Левонтьев немного помолчал, успокаивая себя, затем добавил:
— И главное, сегодня в кишлаке мои казаки. Никто не помешает верующим свершить суд праведный над отступниками. А завтра будет поздно. Они отберут землю, отберут дом, отберут жен, пустят по миру.
— Шариат не дает ответа…
— Но есть право собственной совести, — бросил спасательный круг Левонтьев.
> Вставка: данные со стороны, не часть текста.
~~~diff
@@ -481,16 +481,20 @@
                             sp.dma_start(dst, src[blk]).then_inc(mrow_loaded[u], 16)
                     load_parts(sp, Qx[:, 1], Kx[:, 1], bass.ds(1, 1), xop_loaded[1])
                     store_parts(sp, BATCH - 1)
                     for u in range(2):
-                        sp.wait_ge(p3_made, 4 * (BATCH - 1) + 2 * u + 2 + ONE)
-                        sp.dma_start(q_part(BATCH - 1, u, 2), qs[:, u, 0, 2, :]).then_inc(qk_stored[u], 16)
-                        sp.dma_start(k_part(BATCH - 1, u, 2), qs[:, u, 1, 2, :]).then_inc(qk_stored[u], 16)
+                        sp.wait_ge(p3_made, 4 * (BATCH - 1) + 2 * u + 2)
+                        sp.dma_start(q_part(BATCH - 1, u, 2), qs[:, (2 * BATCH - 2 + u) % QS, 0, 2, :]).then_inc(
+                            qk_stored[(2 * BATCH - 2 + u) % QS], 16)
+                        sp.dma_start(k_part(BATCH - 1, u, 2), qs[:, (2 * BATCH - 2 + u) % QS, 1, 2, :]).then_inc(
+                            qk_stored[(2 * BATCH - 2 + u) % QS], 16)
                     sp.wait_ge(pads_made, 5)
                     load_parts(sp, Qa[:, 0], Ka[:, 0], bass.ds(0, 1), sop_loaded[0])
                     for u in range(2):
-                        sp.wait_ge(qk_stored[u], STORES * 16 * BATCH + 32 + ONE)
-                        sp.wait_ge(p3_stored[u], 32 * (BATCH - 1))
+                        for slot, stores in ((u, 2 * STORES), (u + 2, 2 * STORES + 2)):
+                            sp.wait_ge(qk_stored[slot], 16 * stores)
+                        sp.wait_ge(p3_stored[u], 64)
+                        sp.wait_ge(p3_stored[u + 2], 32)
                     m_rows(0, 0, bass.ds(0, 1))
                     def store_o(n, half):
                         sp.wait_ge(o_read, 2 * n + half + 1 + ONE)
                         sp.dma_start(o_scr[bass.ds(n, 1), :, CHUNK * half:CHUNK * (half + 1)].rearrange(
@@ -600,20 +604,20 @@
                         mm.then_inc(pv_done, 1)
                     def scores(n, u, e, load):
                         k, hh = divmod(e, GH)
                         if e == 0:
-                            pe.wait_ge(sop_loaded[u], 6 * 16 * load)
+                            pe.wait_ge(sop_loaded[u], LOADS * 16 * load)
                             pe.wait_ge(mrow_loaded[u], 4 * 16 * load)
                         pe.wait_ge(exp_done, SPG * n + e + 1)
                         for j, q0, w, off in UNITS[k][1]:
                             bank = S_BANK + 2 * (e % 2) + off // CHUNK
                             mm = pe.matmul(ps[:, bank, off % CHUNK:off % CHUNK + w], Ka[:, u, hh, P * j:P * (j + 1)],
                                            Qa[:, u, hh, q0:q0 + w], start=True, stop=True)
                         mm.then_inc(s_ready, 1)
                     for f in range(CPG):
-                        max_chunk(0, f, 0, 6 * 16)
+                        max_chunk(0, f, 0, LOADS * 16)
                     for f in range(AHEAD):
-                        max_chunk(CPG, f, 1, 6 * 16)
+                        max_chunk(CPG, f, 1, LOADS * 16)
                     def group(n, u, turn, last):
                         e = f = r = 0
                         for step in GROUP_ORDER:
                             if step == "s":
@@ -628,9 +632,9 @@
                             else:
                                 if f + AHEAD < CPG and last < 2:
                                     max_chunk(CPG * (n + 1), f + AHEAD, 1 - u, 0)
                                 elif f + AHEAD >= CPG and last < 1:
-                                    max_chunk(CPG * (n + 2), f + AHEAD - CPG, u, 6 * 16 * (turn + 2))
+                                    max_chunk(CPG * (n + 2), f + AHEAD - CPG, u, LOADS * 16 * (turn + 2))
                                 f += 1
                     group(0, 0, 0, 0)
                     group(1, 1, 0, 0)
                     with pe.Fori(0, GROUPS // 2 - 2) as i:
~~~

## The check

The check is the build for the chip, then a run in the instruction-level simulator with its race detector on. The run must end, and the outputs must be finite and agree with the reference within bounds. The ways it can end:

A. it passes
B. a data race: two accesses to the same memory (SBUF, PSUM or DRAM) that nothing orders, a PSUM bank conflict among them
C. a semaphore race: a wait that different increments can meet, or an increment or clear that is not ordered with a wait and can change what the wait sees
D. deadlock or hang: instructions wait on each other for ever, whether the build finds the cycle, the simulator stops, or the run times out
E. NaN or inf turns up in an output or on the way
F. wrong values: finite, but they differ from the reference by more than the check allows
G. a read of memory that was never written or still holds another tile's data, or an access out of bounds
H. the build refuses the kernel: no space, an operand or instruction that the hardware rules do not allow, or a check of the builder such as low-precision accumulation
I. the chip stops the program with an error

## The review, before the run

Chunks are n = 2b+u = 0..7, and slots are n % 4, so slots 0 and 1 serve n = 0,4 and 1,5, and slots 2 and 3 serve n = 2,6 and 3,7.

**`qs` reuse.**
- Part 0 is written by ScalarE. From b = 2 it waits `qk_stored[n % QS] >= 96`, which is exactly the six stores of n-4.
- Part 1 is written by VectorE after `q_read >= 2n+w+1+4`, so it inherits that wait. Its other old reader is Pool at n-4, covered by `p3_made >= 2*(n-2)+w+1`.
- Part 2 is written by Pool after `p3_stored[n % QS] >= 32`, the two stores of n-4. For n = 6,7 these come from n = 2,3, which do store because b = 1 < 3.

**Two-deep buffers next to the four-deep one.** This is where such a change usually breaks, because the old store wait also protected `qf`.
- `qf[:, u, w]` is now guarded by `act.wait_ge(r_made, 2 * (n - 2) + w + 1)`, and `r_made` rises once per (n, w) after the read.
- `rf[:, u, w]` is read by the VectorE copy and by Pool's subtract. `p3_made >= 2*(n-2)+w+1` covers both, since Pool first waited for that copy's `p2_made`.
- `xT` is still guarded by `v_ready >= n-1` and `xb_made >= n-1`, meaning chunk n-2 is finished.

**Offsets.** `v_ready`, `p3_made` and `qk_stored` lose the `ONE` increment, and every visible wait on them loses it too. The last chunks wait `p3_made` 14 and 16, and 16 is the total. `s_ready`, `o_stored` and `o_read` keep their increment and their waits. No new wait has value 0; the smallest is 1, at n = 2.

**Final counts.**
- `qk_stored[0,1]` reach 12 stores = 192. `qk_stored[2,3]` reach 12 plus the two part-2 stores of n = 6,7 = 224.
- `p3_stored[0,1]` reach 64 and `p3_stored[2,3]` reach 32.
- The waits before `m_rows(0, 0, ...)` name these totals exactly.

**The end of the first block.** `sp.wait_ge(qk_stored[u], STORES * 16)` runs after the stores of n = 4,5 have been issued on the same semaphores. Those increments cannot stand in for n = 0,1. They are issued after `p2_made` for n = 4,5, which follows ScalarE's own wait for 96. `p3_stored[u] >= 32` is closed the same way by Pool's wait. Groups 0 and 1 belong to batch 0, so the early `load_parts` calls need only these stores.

— Велик аллах. Воистину намерения мои самые благородные, я безгрешен перед богом, совесть моя перед ним чиста.
Мулла хлопнул в ладоши, дверь на террасу мгновенно отворилась, и показался вначале большой серебряный поднос с кусками горячей отварной баранины, за ним — вытянутые руки, а уж потом только и их хозяин, безбородый толстячок, главный евнух маленького гарема муллы. За евнухом выпорхнул улыбчивый мальчонка, розовощекий, с насурмленными бровями, в руках которого был длинноносый, похожий на цаплю медный кувшин и медный тазик, а через плечо перекинуто полотенце.
Мулла привычно подтянул повыше рукава халата, сложил лодочкой ладошки над тазиком, который услужливо подставлял мальчонка, и принялся мыть руки в струйке теплой воды — делал он все это будто машинально, не выказывая никакого удовольствия ни от самого процесса мытья рук, ни от предвкушения сытной вечерней трапезы. Его все мучили сомнения.